Публика с изумлением слушала русского певца, безукоризненно по-итальянски исполнявшего вещь, в которой фразировка — всё. Ни одно слово, полное иронии и сарказма, не пропадало.
Кидая в небо, туда наверх, свои облеченные в почтительную форму насмешки, Мефистофель распахнул черное покрывало, в которое закутан с головы до ног, и показались великолепно гримированные голые руки и наполовину обнаженная грудь — костлявые, мускулистые, могучие.
Решительно, из Шаляпина вышел бы замечательный художник, если б он не был удивительным артистом.
Он не только поет, играет, — он рисует, он лепит на сцене. Эта зловещая голая фигура, завернутая в черное покрывало, гипнотизирует и давит зрителя.

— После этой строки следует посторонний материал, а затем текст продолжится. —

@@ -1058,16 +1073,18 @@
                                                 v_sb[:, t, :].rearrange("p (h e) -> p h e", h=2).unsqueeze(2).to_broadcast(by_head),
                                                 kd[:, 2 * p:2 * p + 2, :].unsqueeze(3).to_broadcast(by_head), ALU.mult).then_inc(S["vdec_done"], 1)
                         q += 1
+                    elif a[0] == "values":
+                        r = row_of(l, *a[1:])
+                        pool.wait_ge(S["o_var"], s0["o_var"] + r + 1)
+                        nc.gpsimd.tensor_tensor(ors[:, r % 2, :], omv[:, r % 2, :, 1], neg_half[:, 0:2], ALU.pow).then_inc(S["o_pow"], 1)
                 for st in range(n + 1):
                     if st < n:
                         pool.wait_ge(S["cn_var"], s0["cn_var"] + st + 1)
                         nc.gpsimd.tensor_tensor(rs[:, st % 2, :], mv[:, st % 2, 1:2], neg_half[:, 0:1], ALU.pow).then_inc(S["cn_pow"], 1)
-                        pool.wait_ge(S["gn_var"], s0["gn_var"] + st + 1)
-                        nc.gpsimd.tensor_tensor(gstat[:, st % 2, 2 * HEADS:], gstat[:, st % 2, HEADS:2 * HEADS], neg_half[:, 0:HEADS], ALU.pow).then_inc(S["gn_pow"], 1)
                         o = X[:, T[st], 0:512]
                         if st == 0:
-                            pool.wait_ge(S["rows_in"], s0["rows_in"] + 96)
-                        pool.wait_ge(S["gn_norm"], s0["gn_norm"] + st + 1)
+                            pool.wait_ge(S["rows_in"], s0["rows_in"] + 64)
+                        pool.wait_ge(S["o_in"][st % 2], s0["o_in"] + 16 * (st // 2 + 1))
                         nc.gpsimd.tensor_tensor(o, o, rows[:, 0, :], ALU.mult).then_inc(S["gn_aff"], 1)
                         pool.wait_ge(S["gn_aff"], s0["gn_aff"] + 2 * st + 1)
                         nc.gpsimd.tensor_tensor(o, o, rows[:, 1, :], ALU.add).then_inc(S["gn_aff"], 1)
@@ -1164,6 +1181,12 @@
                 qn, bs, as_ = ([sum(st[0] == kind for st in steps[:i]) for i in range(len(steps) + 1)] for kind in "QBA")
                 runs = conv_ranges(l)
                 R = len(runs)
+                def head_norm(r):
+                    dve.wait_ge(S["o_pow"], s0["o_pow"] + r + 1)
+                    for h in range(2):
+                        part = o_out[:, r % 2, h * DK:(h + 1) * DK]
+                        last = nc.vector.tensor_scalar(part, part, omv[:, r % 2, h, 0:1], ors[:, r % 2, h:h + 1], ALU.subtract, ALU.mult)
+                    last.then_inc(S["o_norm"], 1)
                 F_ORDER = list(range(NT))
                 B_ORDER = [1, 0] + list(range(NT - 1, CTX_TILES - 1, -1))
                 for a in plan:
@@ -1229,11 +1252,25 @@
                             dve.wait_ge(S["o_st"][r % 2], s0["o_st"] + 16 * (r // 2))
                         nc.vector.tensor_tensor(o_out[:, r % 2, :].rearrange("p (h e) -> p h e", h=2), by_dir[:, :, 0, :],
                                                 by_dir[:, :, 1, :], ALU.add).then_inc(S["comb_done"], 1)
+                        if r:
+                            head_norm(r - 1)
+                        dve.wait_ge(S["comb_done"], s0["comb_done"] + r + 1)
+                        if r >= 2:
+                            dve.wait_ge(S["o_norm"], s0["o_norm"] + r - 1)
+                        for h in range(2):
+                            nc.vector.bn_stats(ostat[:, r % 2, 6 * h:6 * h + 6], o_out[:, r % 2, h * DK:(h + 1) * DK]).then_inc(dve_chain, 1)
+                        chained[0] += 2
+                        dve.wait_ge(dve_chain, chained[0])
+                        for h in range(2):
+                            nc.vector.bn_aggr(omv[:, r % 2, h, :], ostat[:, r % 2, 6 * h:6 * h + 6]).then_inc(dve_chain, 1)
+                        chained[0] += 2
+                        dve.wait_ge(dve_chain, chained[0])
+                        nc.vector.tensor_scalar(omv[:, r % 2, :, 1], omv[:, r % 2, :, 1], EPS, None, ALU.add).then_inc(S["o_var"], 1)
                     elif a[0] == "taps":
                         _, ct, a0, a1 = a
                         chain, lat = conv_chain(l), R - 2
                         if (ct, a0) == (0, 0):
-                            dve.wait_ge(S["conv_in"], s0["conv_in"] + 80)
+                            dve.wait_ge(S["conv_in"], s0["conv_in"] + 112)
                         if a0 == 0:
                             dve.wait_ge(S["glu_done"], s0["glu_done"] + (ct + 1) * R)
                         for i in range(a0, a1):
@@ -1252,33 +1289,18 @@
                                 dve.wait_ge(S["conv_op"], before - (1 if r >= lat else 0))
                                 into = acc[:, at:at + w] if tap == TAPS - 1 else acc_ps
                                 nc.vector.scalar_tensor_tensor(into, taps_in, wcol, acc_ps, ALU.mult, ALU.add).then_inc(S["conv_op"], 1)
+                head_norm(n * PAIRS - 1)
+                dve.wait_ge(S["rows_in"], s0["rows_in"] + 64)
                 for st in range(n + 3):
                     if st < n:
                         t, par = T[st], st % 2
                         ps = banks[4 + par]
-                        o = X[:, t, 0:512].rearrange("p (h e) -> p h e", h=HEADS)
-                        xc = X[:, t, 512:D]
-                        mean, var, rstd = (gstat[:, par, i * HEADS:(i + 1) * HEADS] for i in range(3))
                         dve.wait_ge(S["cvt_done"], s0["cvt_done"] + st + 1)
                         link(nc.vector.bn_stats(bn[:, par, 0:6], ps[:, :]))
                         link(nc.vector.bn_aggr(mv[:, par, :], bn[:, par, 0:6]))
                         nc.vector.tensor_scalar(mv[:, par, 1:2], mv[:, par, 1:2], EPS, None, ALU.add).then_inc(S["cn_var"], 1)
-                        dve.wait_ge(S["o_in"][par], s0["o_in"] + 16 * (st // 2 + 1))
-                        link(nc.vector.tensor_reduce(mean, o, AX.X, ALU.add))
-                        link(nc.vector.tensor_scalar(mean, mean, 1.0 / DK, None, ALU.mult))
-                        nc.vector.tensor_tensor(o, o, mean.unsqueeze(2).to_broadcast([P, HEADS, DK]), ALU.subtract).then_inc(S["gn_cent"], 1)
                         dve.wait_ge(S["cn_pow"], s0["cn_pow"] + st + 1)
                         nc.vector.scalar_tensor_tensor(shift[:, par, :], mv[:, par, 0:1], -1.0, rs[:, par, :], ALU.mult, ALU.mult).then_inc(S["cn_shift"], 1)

— Ха-ха-ха! Сейчас видно, что русский! Голый! Из бани? — шептали между собой Мефистофели, сидевшие в партере.
Но это было шипение раздавленных.
Народ-художник сразу увлекся.
Бойто был прав. Такого Мефистофеля не видела Италия. Он действительно произвел сенсацию.
Мастерское пение пролога кончилось. Заворковали дисканты.
— Мне неприятны эти ангелочки! Они жужжат, словно пчелы в улье! — С каким отвращением были спеты эти слова.
Мефистофель весь съежился, с головой завернулся в свою хламиду, словно на самом деле закусанный пчелиным роем, и нырнул в облака, как крыса в нору, спасаясь от преследования.
Театр действительно «дрогнул от рукоплесканий». Так аплодируют только в Италии. Горячо, восторженно, все сверху донизу.
В аплодисментах утонуло пение хоров, могучие аккорды оркестра. Публика ничего не хотела знать.
— Bravo, Scialapino!
Пришлось — нечто небывалое — прервать пролог. Мефистофель из облаков вышел на авансцену раскланиваться и долго стоял, вероятно, взволнованный, потрясенный. Публика его не отпускала.
Публика бесновалась. Что наши тощие и жалкие вопли шаляпинисток перед этой бурей, перед этим ураганом восторженной, пришедшей в экстаз итальянской толпы! Унылый свет призрачного солнца сквозь кислый туман по сравнению с горячим, жгучим полуденным солнцем.